● **What you should do**
Each line from the start of the records through the line containing "Parts of the" is to be transcribed exactly, and no other line is to be included.

Extracted data entries

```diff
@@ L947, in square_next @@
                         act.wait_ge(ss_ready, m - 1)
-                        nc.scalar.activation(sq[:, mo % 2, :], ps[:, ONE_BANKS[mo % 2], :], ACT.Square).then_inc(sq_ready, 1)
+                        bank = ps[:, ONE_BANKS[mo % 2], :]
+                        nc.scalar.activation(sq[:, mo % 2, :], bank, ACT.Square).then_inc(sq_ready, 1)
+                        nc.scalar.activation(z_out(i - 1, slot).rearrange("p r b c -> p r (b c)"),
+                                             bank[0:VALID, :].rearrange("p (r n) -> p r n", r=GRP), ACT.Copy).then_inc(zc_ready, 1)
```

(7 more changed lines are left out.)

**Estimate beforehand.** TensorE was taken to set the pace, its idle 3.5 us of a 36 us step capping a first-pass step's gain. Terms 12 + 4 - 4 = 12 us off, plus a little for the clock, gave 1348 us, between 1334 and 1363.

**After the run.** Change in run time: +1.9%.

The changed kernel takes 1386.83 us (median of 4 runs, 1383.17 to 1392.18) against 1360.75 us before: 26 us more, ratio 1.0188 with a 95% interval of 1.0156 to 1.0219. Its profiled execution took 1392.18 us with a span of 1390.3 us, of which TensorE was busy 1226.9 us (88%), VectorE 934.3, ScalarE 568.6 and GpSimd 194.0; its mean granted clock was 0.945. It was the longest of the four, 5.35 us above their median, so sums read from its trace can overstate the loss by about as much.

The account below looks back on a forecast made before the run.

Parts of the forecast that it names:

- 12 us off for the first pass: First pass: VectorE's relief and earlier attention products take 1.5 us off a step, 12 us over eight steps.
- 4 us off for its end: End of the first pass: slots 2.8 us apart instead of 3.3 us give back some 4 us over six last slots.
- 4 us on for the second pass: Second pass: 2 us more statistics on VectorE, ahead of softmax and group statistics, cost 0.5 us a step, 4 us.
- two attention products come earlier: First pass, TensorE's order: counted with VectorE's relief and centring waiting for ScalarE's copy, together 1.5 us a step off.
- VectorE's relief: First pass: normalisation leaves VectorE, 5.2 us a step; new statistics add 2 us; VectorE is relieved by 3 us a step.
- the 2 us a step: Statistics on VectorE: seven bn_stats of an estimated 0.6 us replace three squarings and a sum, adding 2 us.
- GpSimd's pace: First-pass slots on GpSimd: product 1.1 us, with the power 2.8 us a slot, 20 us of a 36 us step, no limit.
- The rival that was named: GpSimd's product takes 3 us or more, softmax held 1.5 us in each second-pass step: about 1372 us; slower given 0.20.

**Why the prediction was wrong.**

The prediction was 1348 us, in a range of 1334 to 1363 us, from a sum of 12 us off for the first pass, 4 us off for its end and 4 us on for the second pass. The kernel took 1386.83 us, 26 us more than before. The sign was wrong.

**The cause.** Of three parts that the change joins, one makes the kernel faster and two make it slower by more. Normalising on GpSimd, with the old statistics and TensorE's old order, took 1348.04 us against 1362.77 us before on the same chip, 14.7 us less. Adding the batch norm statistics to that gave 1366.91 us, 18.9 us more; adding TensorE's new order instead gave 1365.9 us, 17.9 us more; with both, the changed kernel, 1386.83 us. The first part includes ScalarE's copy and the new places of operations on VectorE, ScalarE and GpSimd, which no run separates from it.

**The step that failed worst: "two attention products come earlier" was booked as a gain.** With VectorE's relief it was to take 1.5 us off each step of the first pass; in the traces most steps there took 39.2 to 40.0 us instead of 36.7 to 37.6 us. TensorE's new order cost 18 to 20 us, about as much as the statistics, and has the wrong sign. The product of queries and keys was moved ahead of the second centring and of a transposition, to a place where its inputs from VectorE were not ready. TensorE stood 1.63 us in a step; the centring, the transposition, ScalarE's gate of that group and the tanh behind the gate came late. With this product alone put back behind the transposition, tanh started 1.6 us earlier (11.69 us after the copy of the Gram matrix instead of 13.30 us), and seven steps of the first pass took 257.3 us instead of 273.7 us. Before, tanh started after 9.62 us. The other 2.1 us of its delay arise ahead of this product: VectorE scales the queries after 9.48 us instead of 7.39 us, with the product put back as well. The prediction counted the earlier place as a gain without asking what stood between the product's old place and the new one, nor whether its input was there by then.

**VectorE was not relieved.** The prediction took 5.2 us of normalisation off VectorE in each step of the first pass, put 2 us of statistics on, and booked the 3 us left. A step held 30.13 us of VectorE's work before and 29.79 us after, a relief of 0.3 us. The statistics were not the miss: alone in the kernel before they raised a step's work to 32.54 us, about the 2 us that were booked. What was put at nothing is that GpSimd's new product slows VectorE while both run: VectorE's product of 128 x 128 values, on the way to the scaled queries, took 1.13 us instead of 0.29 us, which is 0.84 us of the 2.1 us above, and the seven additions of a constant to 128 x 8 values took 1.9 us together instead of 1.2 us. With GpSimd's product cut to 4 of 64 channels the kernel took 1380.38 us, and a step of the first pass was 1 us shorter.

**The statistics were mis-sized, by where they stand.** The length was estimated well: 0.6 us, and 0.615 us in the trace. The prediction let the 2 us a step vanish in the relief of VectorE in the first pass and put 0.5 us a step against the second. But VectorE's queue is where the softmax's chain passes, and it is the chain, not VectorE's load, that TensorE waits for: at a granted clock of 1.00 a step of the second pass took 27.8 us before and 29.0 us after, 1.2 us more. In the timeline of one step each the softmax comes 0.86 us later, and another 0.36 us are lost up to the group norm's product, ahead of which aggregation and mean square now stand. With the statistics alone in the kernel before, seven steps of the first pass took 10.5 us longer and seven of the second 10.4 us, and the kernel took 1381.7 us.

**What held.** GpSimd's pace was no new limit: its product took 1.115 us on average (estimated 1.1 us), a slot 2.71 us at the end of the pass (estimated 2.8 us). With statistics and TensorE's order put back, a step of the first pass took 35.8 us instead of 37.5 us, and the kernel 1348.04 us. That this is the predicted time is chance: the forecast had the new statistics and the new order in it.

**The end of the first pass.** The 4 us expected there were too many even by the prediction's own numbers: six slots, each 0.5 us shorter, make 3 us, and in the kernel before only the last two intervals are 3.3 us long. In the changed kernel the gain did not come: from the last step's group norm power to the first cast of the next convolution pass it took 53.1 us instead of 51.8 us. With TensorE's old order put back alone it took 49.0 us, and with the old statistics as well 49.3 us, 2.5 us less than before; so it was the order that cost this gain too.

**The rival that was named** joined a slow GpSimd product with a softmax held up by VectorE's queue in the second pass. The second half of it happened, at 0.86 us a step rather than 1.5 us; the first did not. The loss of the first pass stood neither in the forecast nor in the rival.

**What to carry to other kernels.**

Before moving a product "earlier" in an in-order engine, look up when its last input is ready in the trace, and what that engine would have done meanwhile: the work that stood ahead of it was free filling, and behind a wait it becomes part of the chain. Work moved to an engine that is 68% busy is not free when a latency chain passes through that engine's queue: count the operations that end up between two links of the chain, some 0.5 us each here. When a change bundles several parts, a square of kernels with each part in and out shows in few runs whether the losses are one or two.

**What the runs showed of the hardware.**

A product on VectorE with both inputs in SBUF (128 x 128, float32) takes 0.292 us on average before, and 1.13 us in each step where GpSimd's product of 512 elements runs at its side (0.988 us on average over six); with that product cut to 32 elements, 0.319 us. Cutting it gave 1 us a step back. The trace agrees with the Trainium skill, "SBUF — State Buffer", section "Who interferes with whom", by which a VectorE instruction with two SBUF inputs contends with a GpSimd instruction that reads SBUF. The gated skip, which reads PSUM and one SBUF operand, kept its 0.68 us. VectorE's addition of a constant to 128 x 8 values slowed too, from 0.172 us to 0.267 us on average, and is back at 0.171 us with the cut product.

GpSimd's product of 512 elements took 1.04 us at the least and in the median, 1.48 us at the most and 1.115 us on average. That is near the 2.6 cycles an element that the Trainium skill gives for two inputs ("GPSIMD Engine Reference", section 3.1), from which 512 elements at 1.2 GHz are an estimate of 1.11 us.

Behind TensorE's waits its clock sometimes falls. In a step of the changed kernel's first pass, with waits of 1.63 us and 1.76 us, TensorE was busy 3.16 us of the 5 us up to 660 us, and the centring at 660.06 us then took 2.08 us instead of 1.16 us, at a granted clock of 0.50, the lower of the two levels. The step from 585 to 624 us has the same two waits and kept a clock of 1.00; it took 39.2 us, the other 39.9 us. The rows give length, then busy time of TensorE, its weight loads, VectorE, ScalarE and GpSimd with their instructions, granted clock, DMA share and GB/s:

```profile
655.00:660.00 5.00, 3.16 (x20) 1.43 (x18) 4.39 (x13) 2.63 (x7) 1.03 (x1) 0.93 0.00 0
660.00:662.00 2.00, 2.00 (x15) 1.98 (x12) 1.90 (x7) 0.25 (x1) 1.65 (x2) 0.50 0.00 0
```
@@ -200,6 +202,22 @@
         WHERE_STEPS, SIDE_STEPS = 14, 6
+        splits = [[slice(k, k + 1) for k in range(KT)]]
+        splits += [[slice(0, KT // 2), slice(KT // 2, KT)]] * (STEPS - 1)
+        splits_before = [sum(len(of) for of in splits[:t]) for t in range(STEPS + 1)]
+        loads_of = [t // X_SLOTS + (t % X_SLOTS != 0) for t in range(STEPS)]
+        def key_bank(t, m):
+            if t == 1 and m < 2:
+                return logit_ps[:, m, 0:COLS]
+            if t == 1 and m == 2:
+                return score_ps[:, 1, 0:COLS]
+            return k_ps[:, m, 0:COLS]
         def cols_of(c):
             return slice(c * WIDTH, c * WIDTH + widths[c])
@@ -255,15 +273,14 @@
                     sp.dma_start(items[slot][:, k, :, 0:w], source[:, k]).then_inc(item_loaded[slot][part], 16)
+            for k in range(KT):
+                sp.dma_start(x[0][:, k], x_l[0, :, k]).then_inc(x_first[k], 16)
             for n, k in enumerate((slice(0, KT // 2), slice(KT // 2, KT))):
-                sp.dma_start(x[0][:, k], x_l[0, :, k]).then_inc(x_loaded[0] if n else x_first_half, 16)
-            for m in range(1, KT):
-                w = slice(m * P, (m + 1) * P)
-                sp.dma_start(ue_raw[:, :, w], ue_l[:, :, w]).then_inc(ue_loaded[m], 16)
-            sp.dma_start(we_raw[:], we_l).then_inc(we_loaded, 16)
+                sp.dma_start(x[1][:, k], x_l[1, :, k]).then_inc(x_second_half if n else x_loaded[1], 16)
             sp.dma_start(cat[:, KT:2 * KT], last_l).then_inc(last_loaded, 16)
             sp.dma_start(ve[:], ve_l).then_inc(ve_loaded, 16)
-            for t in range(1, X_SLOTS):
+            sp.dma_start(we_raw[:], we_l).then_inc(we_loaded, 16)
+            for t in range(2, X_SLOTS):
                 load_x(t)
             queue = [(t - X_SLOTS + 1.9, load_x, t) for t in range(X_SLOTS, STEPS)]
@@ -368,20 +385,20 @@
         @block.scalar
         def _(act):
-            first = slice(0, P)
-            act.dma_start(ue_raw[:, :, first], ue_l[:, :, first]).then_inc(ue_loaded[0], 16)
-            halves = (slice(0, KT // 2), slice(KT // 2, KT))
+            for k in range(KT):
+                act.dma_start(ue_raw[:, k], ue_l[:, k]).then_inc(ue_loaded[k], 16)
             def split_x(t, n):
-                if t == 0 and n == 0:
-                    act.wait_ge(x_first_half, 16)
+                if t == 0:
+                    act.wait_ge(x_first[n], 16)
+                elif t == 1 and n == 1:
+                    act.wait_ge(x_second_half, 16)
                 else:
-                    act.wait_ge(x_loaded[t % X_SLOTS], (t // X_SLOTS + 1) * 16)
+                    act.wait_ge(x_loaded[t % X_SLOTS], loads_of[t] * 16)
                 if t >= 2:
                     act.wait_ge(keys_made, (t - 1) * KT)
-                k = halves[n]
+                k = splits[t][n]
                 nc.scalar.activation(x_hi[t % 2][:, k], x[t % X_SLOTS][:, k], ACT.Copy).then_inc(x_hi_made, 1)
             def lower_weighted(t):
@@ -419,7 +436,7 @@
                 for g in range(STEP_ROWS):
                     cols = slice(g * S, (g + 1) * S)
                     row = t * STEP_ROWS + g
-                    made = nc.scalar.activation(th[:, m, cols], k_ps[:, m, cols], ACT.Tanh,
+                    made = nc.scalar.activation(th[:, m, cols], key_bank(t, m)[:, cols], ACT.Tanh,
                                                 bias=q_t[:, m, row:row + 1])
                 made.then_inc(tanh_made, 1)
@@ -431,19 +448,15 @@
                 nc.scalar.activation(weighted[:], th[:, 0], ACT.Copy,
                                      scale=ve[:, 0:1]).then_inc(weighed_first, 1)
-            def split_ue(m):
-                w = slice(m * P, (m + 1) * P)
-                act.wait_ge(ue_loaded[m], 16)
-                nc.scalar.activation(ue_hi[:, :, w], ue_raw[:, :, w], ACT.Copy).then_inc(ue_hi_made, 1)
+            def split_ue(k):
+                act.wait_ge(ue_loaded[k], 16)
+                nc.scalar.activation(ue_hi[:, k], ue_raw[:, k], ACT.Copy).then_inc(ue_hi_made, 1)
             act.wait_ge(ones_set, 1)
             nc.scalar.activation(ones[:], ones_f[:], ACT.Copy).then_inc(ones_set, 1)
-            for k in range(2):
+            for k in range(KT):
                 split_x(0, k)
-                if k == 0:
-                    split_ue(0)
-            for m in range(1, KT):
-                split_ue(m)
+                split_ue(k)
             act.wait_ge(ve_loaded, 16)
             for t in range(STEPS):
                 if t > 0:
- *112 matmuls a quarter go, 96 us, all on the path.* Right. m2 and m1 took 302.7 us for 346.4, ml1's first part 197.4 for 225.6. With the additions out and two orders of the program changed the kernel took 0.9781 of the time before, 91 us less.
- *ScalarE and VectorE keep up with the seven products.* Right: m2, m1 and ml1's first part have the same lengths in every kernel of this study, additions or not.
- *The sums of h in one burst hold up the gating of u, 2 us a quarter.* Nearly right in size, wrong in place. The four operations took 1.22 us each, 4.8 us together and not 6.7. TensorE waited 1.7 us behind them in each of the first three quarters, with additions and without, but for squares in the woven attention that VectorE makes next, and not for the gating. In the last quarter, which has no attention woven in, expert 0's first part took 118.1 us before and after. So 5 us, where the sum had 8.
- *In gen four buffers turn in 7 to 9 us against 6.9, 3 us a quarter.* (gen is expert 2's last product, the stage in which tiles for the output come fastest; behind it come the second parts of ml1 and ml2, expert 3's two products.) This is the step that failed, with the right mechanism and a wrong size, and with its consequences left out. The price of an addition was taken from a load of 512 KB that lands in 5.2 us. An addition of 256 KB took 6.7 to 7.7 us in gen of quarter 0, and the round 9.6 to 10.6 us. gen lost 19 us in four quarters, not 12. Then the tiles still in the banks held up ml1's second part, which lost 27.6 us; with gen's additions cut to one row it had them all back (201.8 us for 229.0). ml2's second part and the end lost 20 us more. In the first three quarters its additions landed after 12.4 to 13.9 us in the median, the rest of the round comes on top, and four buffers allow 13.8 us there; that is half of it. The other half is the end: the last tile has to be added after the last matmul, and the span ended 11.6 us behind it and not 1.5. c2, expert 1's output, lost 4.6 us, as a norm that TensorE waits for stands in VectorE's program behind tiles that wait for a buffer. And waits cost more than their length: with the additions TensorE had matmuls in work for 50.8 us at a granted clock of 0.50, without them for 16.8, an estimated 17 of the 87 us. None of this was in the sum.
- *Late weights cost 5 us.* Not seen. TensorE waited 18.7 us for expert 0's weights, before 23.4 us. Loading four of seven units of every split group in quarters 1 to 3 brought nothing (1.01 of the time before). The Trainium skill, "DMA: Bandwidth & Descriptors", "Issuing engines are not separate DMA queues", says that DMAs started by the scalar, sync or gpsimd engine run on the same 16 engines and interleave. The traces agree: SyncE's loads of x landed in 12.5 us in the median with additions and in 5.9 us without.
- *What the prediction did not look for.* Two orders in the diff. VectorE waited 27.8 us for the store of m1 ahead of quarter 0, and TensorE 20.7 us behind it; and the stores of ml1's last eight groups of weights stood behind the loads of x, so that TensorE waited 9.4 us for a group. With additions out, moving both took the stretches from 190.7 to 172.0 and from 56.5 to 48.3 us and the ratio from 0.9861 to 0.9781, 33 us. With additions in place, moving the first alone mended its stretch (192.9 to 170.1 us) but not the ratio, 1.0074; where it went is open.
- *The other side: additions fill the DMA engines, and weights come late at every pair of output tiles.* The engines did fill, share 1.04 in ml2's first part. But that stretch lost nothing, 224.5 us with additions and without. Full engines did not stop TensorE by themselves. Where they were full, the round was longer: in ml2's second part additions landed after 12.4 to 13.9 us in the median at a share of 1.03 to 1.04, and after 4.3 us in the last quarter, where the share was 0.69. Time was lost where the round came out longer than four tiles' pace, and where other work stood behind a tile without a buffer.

● **Reply**
```diff
@@ L947, in square_next @@
                         act.wait_ge(ss_ready, m - 1)
-                        nc.scalar.activation(sq[:, mo % 2, :], ps[:, ONE_BANKS[mo % 2], :], ACT.Square).then_inc(sq_ready, 1)
+                        bank = ps[:, ONE_BANKS[mo % 2], :]
+                        nc.scalar.activation(sq[:, mo % 2, :], bank, ACT.Square).then_inc(sq_ready, 1)
+                        nc.scalar.activation(z_out(i - 1, slot).rearrange("p r b c -> p r (b c)"),
+                                             bank[0:VALID, :].rearrange("p (r n) -> p r n", r=GRP), ACT.Copy).then_inc(zc_ready, 1)
```

(7 more changed lines are left out.)

**Estimate beforehand.** TensorE was taken to set the pace, its idle 3.5 us of a 36 us step capping a first-pass step's gain. Terms 12 + 4 - 4 = 12 us off, plus a little for the clock, gave 1348 us, between 1334 and 1363.

**After the run.** Change in run time: +1.9%.

The changed kernel takes 1386.83 us (median of 4 runs, 1383.17 to 1392.18) against 1360.75 us before: 26 us more, ratio 1.0188 with a 95% interval of 1.0156 to 1.0219. Its profiled execution took 1392.18 us with a span of 1390.3 us, of which TensorE was busy 1226.9 us (88%), VectorE 934.3, ScalarE 568.6 and GpSimd 194.0; its mean granted clock was 0.945. It was the longest of the four, 5.35 us above their median, so sums read from its trace can overstate the loss by about as much.

The account below looks back on a forecast made before the run.

Parts of the forecast that it names:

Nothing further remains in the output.